The records below hold a stretch from the line with "L0_ffn_bg: bfloat16 [16]" through the line with "centred, GB * g)"; return exactly those lines, ends included, and nothing more.

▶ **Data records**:
┄┄┄┄┄┄┄┄┄┄┄┄┄┄┄┄┄┄┄┄

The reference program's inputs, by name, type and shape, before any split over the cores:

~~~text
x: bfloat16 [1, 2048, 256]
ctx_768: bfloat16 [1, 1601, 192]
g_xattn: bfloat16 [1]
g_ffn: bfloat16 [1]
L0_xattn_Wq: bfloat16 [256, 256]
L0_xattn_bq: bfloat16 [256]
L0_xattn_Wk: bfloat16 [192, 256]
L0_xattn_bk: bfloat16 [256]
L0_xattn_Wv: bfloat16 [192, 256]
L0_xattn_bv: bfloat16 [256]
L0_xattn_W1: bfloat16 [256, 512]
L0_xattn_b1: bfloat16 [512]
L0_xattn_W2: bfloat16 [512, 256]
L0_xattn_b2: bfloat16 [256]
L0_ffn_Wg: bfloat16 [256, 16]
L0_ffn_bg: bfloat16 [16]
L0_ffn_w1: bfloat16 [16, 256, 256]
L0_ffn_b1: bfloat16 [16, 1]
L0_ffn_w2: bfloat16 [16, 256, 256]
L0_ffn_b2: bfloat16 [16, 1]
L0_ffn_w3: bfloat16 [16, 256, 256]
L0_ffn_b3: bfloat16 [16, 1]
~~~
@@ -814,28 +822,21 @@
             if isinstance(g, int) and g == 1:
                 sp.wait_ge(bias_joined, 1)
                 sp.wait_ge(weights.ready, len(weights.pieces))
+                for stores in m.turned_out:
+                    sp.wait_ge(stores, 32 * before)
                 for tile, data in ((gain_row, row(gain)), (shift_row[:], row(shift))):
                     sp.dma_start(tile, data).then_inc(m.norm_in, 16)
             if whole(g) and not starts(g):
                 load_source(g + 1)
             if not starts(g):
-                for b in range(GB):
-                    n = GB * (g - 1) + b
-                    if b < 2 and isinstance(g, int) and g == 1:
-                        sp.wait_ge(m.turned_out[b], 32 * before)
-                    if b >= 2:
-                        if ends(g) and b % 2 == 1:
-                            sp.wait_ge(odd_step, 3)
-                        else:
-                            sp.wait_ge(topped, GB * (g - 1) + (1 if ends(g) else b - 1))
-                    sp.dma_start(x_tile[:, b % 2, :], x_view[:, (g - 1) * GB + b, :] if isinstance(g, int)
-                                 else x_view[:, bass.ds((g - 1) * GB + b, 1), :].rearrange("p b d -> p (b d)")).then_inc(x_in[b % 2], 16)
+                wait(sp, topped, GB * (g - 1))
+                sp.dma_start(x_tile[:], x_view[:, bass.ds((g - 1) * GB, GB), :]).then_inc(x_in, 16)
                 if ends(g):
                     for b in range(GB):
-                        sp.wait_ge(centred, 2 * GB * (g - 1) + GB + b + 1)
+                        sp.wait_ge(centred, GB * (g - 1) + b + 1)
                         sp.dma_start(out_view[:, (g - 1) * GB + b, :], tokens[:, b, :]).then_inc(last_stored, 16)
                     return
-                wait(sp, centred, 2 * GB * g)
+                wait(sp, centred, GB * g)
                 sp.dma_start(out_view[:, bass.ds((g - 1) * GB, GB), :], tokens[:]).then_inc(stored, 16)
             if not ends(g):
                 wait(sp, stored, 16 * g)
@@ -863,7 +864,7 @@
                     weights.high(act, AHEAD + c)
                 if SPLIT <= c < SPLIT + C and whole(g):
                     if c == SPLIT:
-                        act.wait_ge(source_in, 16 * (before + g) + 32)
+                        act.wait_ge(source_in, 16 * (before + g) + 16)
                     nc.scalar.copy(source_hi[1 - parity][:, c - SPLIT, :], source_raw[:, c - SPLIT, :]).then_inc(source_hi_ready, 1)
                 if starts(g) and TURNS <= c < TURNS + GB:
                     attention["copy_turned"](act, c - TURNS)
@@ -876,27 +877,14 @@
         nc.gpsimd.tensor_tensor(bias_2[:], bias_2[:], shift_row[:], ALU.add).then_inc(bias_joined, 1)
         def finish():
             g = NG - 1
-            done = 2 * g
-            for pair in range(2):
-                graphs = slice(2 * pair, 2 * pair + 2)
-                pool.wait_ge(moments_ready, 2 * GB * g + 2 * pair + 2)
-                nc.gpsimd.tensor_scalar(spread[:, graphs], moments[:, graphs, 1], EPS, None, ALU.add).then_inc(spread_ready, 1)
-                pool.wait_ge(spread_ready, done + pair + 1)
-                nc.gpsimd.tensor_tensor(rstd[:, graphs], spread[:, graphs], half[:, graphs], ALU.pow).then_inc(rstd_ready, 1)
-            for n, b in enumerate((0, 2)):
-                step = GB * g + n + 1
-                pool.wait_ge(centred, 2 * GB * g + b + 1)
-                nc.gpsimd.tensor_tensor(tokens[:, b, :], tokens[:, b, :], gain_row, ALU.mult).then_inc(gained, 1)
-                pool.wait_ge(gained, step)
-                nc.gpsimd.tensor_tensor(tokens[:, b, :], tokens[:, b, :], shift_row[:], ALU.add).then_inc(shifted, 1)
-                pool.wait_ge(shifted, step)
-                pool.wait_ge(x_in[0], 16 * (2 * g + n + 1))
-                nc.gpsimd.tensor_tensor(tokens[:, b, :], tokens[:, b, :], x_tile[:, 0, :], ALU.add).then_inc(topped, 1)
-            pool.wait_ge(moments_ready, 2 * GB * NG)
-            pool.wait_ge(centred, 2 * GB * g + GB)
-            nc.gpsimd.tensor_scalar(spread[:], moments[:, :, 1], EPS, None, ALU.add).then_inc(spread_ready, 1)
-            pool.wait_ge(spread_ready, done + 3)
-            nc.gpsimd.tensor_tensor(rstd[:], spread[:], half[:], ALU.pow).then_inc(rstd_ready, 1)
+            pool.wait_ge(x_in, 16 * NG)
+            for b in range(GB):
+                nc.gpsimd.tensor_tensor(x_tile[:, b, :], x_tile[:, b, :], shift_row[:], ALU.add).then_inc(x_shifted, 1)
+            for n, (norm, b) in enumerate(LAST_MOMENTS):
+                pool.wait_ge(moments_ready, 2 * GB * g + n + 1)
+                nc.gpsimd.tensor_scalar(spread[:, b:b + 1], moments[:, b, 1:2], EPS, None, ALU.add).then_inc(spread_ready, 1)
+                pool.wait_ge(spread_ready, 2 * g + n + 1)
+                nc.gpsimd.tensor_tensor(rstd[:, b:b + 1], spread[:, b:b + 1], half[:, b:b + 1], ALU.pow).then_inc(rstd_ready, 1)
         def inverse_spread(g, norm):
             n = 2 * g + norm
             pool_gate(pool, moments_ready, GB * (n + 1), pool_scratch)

┄┄┄┄┄┄┄┄┄┄┄┄┄┄┄┄┄┄┄┄

▶ **EXERCISE OUTPUT**:
L0_ffn_bg: bfloat16 [16]
L0_ffn_w1: bfloat16 [16, 256, 256]
L0_ffn_b1: bfloat16 [16, 1]
L0_ffn_w2: bfloat16 [16, 256, 256]
L0_ffn_b2: bfloat16 [16, 1]
L0_ffn_w3: bfloat16 [16, 256, 256]
L0_ffn_b3: bfloat16 [16, 1]
~~~
@@ -814,28 +822,21 @@
             if isinstance(g, int) and g == 1:
                 sp.wait_ge(bias_joined, 1)
                 sp.wait_ge(weights.ready, len(weights.pieces))
+                for stores in m.turned_out:
+                    sp.wait_ge(stores, 32 * before)
                 for tile, data in ((gain_row, row(gain)), (shift_row[:], row(shift))):
                     sp.dma_start(tile, data).then_inc(m.norm_in, 16)
             if whole(g) and not starts(g):
                 load_source(g + 1)
             if not starts(g):
-                for b in range(GB):
-                    n = GB * (g - 1) + b
-                    if b < 2 and isinstance(g, int) and g == 1:
-                        sp.wait_ge(m.turned_out[b], 32 * before)
-                    if b >= 2:
-                        if ends(g) and b % 2 == 1:
-                            sp.wait_ge(odd_step, 3)
-                        else:
-                            sp.wait_ge(topped, GB * (g - 1) + (1 if ends(g) else b - 1))
-                    sp.dma_start(x_tile[:, b % 2, :], x_view[:, (g - 1) * GB + b, :] if isinstance(g, int)
-                                 else x_view[:, bass.ds((g - 1) * GB + b, 1), :].rearrange("p b d -> p (b d)")).then_inc(x_in[b % 2], 16)
+                wait(sp, topped, GB * (g - 1))
+                sp.dma_start(x_tile[:], x_view[:, bass.ds((g - 1) * GB, GB), :]).then_inc(x_in, 16)
                 if ends(g):
                     for b in range(GB):
-                        sp.wait_ge(centred, 2 * GB * (g - 1) + GB + b + 1)
+                        sp.wait_ge(centred, GB * (g - 1) + b + 1)
                         sp.dma_start(out_view[:, (g - 1) * GB + b, :], tokens[:, b, :]).then_inc(last_stored, 16)
                     return
-                wait(sp, centred, 2 * GB * g)
+                wait(sp, centred, GB * g)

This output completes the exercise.